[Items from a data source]
┄┄┄┄┄┄┄┄┄┄┄┄┄┄┄┄┄┄┄┄
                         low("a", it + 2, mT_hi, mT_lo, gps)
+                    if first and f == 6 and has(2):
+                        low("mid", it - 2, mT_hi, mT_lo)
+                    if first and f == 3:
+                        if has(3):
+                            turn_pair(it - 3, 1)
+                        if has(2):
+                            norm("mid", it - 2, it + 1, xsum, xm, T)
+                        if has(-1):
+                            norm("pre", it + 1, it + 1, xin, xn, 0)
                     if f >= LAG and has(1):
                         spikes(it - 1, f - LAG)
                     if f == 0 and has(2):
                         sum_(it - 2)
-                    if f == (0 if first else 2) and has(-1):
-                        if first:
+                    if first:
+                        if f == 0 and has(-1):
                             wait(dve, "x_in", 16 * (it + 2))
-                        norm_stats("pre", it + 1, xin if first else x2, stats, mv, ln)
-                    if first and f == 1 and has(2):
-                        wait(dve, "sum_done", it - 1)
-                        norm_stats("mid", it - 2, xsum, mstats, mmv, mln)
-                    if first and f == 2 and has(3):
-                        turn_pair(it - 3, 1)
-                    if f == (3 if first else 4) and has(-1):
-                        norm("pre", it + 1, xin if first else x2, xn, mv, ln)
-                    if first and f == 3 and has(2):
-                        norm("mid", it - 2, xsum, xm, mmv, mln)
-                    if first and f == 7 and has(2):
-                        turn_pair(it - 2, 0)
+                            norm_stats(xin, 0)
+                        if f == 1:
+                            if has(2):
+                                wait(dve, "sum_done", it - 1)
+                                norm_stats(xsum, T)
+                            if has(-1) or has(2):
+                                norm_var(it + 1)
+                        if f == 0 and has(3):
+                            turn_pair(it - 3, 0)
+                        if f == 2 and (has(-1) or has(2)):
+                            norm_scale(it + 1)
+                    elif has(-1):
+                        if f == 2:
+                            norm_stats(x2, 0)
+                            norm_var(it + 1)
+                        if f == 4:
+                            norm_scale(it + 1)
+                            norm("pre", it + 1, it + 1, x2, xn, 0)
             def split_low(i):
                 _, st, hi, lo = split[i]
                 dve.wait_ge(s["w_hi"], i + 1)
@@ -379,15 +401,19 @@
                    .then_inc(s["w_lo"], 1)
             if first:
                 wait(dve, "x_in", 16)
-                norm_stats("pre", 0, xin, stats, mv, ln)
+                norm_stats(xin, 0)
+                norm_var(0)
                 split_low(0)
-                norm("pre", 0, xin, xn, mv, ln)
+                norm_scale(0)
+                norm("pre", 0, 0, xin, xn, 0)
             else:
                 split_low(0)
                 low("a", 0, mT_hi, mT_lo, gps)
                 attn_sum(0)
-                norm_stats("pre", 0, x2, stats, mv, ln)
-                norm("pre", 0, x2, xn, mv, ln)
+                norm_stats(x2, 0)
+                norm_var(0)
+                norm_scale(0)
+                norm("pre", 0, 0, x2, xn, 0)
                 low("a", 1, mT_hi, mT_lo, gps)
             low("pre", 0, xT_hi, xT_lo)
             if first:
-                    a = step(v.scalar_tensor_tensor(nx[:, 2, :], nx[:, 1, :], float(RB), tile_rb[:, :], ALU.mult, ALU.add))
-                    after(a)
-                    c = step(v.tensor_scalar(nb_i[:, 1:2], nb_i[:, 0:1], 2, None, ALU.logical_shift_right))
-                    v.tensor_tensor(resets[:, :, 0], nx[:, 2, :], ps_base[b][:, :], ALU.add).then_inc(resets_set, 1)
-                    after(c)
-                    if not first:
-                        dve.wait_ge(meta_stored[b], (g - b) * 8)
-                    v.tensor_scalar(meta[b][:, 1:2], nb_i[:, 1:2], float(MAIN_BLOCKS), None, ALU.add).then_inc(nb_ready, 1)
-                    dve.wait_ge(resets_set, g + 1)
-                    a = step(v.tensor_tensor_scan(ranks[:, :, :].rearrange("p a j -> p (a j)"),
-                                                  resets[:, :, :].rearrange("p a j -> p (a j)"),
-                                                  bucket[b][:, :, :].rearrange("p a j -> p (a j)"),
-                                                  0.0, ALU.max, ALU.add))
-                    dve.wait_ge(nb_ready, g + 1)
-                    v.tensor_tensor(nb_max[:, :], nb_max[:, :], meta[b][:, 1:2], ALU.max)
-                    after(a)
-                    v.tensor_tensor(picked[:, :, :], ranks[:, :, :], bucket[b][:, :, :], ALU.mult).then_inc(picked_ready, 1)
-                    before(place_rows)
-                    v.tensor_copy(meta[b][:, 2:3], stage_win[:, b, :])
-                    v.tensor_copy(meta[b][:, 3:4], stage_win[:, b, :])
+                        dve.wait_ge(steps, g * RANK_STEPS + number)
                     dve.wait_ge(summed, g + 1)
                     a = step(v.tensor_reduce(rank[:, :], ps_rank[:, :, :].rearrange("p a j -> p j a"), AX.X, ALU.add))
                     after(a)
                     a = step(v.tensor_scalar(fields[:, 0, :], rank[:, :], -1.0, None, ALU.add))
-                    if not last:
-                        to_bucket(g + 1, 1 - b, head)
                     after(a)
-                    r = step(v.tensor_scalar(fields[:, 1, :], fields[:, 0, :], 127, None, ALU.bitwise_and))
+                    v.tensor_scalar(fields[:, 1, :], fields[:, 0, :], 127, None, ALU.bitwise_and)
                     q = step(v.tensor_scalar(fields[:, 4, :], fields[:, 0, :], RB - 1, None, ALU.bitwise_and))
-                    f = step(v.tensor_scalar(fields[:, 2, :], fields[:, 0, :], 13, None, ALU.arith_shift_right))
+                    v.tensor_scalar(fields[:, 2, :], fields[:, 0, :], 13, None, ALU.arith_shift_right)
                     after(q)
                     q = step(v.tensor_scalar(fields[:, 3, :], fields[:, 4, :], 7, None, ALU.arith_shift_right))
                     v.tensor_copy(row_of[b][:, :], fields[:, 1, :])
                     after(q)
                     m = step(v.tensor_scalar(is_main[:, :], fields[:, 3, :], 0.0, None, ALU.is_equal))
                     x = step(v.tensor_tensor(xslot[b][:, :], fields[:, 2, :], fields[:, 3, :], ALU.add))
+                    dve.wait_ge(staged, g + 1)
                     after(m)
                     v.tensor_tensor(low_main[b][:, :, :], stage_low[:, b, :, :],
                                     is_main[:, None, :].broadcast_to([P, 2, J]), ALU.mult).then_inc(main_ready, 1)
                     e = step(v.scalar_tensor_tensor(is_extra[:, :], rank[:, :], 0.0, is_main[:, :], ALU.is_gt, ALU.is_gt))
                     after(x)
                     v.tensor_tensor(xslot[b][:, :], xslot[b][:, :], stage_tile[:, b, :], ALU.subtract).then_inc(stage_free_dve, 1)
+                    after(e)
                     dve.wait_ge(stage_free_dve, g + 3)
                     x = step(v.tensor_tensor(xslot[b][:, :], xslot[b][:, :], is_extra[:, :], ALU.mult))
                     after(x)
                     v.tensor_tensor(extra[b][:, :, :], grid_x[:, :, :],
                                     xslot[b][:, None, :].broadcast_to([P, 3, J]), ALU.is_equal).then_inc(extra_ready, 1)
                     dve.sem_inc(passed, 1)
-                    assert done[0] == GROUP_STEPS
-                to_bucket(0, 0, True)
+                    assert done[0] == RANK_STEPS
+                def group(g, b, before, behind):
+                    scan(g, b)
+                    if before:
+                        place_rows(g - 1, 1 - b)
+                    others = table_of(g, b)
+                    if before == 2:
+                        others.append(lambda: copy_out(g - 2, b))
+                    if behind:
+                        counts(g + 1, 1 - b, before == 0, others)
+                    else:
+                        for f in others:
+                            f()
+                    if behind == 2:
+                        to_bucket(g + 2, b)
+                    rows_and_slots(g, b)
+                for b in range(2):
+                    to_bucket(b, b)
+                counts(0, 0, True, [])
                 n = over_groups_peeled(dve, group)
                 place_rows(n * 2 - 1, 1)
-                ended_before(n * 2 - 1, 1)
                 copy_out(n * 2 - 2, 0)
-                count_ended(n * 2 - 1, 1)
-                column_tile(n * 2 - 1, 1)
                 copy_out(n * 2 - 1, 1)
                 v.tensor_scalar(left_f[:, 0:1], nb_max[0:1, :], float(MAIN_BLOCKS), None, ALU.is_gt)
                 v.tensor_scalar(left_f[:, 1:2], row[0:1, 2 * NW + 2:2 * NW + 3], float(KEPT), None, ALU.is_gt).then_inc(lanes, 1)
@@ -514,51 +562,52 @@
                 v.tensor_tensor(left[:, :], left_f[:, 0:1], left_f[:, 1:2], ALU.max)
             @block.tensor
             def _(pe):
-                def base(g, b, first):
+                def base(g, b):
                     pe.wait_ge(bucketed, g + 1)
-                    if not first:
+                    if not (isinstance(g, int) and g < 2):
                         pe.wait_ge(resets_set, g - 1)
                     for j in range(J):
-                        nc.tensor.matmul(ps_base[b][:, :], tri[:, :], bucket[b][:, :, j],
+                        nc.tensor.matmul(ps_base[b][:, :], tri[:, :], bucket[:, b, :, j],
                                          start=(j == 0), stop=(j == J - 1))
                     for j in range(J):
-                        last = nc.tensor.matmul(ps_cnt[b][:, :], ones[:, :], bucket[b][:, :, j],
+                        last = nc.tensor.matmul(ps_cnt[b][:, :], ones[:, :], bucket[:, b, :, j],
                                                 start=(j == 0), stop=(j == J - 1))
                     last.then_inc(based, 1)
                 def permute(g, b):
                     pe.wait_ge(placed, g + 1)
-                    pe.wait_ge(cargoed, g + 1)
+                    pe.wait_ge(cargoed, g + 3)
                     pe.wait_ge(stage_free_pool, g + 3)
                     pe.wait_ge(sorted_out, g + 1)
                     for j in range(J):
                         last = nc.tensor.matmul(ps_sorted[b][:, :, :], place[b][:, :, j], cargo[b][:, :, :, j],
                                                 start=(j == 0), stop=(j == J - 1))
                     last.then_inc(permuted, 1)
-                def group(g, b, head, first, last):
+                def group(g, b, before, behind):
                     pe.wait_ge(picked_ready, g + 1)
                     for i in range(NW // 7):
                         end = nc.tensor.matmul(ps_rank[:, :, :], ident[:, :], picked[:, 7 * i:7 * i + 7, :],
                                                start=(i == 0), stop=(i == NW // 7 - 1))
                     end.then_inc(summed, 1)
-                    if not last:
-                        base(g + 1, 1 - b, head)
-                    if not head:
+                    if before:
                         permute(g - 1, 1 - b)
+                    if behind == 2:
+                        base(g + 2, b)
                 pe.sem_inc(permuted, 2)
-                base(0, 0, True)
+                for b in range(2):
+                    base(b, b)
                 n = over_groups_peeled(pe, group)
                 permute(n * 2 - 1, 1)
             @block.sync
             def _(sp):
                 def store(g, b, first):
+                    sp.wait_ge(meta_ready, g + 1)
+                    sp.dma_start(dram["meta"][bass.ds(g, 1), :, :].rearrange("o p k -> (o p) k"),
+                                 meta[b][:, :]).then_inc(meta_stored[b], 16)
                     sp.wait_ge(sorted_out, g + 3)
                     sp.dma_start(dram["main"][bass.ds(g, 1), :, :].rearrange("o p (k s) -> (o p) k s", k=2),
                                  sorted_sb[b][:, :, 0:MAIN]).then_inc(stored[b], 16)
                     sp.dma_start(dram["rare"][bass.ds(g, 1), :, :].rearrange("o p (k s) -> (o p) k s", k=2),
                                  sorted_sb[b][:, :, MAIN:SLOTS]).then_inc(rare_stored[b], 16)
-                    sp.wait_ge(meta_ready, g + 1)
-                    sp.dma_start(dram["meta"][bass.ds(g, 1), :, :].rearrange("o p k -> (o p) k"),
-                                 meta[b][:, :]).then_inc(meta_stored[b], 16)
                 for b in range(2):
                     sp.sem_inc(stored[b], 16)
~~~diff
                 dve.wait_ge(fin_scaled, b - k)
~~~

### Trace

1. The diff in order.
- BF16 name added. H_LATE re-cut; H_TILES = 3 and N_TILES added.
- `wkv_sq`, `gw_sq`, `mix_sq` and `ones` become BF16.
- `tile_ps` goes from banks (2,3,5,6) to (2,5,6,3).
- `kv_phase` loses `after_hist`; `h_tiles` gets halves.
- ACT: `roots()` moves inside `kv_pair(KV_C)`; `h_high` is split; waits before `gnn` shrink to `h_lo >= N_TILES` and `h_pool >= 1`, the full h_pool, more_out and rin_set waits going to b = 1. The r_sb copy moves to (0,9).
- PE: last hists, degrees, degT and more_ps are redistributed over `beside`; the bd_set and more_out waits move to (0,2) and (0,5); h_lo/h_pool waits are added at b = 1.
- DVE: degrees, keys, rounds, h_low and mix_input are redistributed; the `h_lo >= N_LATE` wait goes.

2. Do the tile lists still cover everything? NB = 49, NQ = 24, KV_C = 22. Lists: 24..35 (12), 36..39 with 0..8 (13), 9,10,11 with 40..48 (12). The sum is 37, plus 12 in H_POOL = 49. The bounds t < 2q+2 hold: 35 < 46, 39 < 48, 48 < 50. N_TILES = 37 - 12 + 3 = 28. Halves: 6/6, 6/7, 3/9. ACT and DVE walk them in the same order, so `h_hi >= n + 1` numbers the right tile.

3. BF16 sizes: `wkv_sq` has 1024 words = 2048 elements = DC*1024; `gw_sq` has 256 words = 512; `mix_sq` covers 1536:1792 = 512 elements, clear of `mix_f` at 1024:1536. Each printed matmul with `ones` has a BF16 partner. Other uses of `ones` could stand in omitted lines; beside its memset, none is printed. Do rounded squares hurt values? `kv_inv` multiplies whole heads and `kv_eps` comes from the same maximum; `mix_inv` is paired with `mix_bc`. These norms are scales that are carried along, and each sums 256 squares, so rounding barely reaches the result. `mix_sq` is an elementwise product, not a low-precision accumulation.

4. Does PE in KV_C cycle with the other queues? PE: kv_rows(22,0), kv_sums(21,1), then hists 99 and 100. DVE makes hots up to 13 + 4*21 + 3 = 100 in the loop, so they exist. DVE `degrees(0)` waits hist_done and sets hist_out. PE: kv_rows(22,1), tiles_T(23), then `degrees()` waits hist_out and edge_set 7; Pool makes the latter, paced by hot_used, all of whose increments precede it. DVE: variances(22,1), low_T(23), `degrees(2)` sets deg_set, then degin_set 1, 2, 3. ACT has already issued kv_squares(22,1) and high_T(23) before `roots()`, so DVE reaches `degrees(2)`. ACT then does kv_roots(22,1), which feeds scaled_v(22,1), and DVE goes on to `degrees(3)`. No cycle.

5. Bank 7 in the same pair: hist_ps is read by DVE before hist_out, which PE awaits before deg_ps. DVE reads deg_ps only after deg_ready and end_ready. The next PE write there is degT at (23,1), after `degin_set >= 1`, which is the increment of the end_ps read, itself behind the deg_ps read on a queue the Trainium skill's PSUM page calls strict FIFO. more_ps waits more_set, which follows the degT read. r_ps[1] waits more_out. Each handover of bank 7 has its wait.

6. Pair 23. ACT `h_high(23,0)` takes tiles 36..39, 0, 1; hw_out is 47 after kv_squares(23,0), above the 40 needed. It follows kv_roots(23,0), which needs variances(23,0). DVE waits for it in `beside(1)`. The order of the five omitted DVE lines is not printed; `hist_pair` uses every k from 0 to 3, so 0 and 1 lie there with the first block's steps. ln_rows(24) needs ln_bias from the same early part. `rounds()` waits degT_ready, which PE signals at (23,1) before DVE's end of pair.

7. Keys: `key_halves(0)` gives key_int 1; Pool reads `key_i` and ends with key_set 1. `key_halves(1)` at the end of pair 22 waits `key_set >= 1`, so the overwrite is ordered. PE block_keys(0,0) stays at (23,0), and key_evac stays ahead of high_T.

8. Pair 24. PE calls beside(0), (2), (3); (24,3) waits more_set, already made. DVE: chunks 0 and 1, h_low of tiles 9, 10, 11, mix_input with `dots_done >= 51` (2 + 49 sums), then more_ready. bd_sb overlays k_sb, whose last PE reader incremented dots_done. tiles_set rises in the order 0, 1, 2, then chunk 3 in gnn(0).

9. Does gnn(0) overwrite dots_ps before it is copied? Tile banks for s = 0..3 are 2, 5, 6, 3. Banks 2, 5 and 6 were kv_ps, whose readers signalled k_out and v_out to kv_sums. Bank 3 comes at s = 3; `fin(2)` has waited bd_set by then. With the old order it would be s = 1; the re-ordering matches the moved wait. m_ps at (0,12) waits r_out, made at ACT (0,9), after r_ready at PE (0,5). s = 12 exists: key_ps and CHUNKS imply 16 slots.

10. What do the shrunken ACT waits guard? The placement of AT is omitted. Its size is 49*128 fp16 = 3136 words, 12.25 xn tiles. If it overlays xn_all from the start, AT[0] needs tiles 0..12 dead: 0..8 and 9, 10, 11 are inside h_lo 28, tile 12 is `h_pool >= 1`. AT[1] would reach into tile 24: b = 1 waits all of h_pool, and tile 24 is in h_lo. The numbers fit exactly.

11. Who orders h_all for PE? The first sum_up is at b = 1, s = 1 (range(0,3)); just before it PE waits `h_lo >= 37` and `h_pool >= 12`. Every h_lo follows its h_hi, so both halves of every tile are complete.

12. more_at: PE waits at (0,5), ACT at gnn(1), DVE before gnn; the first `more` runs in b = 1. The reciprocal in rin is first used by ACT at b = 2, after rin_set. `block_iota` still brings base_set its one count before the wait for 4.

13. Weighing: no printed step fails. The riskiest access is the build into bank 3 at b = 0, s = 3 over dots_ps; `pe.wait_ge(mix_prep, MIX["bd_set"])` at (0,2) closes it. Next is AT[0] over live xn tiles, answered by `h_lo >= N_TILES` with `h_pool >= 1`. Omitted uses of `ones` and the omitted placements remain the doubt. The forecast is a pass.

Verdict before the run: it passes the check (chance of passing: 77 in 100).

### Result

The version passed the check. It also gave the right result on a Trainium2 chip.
┄┄┄┄┄┄┄┄┄┄┄┄┄┄┄┄┄┄┄┄
**PROMPT:** Please make an exact copy of the lines above from the line with "4. Does PE in" through the line with "5. Bank 7 in", both ends included.

**WRITTEN RESPONSE:**
4. Does PE in KV_C cycle with the other queues? PE: kv_rows(22,0), kv_sums(21,1), then hists 99 and 100. DVE makes hots up to 13 + 4*21 + 3 = 100 in the loop, so they exist. DVE `degrees(0)` waits hist_done and sets hist_out. PE: kv_rows(22,1), tiles_T(23), then `degrees()` waits hist_out and edge_set 7; Pool makes the latter, paced by hot_used, all of whose increments precede it. DVE: variances(22,1), low_T(23), `degrees(2)` sets deg_set, then degin_set 1, 2, 3. ACT has already issued kv_squares(22,1) and high_T(23) before `roots()`, so DVE reaches `degrees(2)`. ACT then does kv_roots(22,1), which feeds scaled_v(22,1), and DVE goes on to `degrees(3)`. No cycle.

5. Bank 7 in the same pair: hist_ps is read by DVE before hist_out, which PE awaits before deg_ps. DVE reads deg_ps only after deg_ready and end_ready. The next PE write there is degT at (23,1), after `degin_set >= 1`, which is the increment of the end_ps read, itself behind the deg_ps read on a queue the Trainium skill's PSUM page calls strict FIFO. more_ps waits more_set, which follows the degT read. r_ps[1] waits more_out. Each handover of bank 7 has its wait.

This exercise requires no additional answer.